The First Five Year plan (1951 to 1956) paid considerable attention to the welfare of
working classes. It laid emphasis on the development of welfare facilities, for avoidance of
Industrial Disputes and for creating mutual goodwill and understanding. During this period,
the Plantations Labour Act, 1951, the Mines Act, 1951, and the Employees’ Provident
Fund Act, 1952 were enacted.
The Second Five Year plan (1956 to 1961) saw further developments in the field of labour
welfare. New enactments were made to cover seamen and motor transport workers. A
comprehensive scheme known as Dock Workers (safety health and welfare) scheme was
drawn up in 1951. In 1959, the Government of Assam passed an Act called The Assam Tea
Plantations Employees’ Welfare Fund Act.
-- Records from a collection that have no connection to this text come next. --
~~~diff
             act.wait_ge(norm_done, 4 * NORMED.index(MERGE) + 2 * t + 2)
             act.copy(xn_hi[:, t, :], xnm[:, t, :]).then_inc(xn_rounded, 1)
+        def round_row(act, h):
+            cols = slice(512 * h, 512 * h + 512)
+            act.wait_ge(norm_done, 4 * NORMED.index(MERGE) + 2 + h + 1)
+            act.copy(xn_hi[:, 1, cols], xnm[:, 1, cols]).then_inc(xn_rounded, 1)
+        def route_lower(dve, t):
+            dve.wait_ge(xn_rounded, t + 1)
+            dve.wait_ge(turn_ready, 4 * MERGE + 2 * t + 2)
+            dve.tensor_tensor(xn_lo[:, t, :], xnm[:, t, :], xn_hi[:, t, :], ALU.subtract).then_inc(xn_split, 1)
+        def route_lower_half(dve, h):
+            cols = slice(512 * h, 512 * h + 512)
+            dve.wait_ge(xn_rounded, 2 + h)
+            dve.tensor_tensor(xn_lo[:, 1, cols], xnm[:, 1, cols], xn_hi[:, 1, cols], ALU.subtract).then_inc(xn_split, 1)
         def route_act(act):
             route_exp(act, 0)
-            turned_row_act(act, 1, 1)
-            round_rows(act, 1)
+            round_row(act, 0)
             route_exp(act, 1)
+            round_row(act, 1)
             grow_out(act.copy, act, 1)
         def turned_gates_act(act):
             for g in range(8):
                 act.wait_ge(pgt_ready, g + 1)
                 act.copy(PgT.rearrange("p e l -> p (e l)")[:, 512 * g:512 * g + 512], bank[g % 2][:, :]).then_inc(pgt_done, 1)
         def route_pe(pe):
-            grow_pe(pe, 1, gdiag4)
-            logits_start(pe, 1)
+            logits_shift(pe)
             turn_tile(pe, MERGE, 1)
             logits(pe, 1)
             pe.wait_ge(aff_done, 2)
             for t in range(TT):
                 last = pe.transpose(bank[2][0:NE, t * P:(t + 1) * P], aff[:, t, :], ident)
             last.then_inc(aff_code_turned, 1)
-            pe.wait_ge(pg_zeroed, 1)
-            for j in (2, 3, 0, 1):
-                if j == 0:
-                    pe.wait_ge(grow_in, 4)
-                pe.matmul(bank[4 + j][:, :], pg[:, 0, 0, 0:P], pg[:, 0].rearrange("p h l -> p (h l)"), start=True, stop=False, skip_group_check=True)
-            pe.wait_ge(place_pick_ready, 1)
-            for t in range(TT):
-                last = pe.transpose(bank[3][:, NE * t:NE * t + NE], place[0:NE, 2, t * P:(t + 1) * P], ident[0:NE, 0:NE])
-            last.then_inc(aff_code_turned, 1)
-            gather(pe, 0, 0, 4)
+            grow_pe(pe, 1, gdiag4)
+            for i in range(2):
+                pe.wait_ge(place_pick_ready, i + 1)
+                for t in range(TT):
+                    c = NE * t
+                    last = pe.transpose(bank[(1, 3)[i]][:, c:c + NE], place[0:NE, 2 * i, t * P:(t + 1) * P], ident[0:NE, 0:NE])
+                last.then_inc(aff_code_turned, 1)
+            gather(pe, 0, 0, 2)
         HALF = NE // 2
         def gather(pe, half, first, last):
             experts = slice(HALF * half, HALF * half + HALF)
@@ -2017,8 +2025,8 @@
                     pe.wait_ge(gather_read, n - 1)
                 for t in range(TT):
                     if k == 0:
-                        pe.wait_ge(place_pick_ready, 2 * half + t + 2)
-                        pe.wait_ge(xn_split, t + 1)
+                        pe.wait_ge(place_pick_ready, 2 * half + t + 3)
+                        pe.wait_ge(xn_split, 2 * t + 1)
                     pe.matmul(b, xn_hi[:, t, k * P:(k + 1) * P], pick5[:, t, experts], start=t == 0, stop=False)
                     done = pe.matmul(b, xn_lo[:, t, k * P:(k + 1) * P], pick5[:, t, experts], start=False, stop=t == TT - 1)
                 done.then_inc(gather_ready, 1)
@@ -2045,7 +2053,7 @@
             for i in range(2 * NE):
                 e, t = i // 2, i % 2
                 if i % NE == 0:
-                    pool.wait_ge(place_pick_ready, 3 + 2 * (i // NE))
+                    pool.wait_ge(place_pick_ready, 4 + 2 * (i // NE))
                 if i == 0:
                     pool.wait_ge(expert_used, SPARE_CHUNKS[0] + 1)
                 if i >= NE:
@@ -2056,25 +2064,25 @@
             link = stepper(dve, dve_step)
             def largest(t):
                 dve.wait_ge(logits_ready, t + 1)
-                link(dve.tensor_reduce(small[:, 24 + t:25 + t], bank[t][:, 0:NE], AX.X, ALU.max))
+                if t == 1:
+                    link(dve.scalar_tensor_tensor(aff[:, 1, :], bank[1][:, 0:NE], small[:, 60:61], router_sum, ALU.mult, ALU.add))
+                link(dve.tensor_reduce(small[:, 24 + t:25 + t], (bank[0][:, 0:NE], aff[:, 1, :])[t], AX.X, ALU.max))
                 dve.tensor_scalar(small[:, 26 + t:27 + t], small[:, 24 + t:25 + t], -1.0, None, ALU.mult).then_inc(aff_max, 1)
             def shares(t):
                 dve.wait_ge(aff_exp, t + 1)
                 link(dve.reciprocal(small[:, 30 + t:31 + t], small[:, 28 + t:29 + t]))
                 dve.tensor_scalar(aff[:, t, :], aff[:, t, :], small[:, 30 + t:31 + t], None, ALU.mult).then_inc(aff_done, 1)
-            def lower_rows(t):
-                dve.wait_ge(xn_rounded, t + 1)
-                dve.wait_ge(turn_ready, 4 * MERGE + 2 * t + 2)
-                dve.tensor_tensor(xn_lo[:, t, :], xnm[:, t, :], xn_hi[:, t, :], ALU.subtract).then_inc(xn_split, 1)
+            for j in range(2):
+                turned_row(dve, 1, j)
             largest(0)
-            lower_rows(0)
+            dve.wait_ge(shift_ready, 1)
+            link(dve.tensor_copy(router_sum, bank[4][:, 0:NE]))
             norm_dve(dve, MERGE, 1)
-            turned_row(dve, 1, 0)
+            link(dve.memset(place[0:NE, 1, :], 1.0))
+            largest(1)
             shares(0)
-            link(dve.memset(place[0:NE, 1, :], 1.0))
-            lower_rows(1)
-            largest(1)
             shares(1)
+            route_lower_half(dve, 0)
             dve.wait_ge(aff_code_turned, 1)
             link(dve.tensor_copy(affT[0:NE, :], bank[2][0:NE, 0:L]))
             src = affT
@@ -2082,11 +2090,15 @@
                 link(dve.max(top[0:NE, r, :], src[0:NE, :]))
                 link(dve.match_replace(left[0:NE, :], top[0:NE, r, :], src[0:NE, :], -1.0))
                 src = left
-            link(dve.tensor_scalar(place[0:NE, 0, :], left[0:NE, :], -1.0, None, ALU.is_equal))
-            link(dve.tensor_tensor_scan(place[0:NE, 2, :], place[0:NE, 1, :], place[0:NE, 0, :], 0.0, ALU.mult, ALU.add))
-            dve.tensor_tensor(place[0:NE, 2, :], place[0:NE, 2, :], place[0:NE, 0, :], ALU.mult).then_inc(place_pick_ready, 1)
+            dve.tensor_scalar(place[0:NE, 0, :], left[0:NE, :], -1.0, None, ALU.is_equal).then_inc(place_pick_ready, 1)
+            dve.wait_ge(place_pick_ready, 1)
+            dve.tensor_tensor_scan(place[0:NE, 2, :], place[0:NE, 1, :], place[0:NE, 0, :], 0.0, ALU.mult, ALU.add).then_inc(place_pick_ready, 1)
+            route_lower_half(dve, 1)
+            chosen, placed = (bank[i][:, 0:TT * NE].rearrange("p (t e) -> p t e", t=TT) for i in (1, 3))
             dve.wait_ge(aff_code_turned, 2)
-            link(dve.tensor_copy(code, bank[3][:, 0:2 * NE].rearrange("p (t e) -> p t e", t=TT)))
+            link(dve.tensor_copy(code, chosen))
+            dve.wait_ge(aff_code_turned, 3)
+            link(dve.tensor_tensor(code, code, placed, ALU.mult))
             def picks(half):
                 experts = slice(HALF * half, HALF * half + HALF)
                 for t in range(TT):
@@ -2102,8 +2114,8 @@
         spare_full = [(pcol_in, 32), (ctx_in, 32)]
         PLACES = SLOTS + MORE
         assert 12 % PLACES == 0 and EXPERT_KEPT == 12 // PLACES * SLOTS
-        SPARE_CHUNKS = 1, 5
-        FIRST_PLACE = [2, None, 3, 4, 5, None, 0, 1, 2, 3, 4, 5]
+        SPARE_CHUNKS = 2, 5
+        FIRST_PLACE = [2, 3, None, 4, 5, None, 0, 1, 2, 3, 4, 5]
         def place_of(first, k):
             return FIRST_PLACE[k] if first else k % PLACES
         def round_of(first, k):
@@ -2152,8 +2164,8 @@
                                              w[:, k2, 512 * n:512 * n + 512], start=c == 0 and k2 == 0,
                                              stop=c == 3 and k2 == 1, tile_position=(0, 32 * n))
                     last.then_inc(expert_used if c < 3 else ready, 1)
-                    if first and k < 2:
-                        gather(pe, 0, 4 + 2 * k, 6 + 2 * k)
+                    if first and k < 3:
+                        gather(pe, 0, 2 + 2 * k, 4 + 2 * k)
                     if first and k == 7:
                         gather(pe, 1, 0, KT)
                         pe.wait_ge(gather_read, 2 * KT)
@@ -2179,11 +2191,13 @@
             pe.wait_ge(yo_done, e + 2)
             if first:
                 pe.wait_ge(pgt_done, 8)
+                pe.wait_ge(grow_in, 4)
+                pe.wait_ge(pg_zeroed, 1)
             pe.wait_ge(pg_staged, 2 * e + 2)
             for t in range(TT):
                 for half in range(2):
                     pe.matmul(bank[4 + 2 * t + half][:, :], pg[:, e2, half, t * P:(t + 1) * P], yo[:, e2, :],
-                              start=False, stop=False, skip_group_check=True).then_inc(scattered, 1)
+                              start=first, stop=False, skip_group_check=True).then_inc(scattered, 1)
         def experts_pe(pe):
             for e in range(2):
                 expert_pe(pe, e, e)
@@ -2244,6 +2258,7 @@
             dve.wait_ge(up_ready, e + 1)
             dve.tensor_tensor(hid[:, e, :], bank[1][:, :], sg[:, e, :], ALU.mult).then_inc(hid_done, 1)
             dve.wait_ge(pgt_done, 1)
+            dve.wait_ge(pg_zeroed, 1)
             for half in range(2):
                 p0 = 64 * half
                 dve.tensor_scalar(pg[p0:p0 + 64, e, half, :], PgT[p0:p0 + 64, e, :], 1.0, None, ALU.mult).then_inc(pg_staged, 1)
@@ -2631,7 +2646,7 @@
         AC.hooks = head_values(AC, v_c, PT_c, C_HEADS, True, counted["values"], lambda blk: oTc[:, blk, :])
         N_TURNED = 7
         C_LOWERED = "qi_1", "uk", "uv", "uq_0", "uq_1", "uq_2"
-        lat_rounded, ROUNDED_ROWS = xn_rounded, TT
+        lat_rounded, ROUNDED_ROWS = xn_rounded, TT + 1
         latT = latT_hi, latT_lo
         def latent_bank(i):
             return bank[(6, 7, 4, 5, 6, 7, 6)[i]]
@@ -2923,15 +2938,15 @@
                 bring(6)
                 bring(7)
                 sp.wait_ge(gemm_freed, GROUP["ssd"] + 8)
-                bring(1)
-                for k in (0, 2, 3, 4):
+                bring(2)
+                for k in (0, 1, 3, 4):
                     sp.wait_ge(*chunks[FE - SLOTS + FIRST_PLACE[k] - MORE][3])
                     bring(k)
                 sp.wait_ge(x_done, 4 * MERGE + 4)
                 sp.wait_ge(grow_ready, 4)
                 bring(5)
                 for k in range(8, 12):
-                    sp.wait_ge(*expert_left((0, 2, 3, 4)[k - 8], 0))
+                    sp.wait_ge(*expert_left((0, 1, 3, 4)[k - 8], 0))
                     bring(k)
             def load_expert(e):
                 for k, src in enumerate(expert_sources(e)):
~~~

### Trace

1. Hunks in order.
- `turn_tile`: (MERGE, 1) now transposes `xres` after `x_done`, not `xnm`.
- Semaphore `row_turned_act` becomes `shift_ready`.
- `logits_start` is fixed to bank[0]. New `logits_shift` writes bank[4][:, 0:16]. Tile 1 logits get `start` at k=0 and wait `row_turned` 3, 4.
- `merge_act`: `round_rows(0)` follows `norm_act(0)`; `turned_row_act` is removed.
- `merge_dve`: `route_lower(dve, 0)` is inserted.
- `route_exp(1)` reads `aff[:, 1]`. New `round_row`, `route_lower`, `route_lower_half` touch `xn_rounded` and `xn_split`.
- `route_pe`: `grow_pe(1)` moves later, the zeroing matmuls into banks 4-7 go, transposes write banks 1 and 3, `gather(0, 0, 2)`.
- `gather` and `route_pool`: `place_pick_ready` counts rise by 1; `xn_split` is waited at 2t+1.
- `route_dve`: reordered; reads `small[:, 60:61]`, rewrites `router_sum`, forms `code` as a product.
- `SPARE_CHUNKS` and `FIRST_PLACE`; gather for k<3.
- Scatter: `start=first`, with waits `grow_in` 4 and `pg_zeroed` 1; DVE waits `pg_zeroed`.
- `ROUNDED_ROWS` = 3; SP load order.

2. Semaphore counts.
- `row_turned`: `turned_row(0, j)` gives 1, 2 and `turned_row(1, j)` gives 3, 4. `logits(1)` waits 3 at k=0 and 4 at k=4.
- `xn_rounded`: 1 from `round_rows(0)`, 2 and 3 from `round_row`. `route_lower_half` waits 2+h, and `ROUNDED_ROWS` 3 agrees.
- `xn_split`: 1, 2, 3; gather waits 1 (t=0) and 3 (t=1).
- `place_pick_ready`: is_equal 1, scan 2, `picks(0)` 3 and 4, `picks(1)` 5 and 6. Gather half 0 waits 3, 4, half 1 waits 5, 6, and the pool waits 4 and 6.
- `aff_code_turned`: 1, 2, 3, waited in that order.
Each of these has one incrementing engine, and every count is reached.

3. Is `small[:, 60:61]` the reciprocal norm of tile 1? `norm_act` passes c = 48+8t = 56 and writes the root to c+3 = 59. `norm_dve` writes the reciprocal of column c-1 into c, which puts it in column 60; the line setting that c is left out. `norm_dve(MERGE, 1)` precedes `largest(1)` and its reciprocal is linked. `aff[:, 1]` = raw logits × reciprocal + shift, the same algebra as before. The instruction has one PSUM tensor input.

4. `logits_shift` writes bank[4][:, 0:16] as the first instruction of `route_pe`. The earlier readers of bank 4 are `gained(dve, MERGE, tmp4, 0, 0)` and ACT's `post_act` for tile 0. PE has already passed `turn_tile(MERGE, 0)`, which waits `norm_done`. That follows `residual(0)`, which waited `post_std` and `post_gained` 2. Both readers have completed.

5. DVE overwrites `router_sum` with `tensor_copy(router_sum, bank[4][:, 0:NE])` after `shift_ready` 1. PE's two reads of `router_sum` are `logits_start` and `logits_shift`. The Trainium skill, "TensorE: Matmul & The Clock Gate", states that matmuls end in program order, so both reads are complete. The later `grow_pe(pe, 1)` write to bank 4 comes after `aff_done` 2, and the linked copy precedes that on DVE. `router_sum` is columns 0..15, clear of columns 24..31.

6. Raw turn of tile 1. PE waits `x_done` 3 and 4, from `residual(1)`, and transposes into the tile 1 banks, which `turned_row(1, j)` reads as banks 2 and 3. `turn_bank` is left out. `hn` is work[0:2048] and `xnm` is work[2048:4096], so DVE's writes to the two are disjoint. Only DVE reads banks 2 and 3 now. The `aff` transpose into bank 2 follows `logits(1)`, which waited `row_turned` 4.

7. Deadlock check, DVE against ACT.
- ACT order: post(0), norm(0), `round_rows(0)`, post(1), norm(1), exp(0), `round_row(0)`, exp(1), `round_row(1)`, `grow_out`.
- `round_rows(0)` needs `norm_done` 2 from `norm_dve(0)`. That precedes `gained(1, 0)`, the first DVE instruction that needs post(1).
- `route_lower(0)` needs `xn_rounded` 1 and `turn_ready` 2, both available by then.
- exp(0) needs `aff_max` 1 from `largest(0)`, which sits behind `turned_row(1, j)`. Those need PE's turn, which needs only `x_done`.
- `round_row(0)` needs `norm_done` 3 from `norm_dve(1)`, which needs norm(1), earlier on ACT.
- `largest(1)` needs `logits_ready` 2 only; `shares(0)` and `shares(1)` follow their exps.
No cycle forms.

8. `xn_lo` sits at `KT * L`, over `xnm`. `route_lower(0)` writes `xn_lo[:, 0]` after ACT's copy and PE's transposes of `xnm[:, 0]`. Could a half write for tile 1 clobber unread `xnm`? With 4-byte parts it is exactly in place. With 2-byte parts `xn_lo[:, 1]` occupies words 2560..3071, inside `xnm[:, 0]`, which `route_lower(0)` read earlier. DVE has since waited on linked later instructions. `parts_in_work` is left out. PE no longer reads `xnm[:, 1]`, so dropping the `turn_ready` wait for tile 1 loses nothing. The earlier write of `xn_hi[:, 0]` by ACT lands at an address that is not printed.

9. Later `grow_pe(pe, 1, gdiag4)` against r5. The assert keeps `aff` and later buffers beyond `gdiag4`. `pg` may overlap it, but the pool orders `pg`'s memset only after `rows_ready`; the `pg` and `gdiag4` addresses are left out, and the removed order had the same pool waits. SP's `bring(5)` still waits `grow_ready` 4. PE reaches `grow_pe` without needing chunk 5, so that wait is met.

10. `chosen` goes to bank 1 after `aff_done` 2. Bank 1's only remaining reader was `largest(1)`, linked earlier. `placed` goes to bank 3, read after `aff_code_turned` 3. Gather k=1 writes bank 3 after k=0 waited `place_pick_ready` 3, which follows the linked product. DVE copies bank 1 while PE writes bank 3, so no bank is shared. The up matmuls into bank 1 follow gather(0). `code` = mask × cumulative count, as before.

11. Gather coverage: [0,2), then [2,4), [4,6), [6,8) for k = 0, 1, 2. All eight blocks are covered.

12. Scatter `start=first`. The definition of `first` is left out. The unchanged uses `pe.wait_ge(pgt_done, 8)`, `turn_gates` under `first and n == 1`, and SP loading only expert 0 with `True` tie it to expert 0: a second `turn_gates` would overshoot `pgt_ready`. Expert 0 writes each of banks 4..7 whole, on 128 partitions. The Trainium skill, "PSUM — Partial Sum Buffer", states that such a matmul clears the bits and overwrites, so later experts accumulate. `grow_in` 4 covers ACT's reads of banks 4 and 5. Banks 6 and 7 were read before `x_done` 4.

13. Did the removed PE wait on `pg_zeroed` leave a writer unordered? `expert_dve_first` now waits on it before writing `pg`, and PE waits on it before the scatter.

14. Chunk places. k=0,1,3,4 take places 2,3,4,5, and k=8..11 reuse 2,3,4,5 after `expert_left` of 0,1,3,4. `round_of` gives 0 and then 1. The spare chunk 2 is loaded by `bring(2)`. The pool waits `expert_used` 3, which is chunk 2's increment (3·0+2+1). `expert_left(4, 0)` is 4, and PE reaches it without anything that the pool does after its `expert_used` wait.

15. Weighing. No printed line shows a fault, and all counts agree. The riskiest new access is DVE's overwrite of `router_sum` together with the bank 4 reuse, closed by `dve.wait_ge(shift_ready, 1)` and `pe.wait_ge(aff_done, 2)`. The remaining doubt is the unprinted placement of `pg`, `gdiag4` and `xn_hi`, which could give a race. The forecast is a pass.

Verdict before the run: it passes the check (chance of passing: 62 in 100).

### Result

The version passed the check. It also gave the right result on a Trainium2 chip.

This period also saw number of enactments in the
field of industrial housing by various state governments.
The Third Five Year plan (1961 to 1966) stressed the need for effective implementation of
various statutory welfare provisions. It recommended improvement in working conditions
and emphasized greater productivity on the part of workers. Some of the legislative measures
during this period include the Maternity Benefit Act 1961, Apprentices Act 1961, and
Payment of Bonus Act 1965.
The Fifth five year plan (1974 to 1979) also laid down programmes for labour welfare. For
promoting industrial safety in increasing measure, the plan provided for setting up of safety
cells in various states. An amount of Rs.57 crores was provided for labour welfare including
craftsmen training and employment service.
The Sixth Five Year plan (1980 to 1985) decided to promote special programmes which
would also need to be undertaken by the state governments for the benefit of Agricultural
Labour, Artisans, Handloom Weavers, Fishermen, Leather workers and other unorganized
workers in the rural and urban areas. An outlay of Rs.161.7 crores was proposed for the
labour welfare programmes during this year.
In spite of all these efforts, the welfare work in India is still considerably below the standard
setup in other countries. However, it has come to stay as an accepted feature of employment
conditions and is bound to make rapid progress in the years to come, especially when the
Indian Republic is wedded to the ideal of a welfare state with socialistic objectives.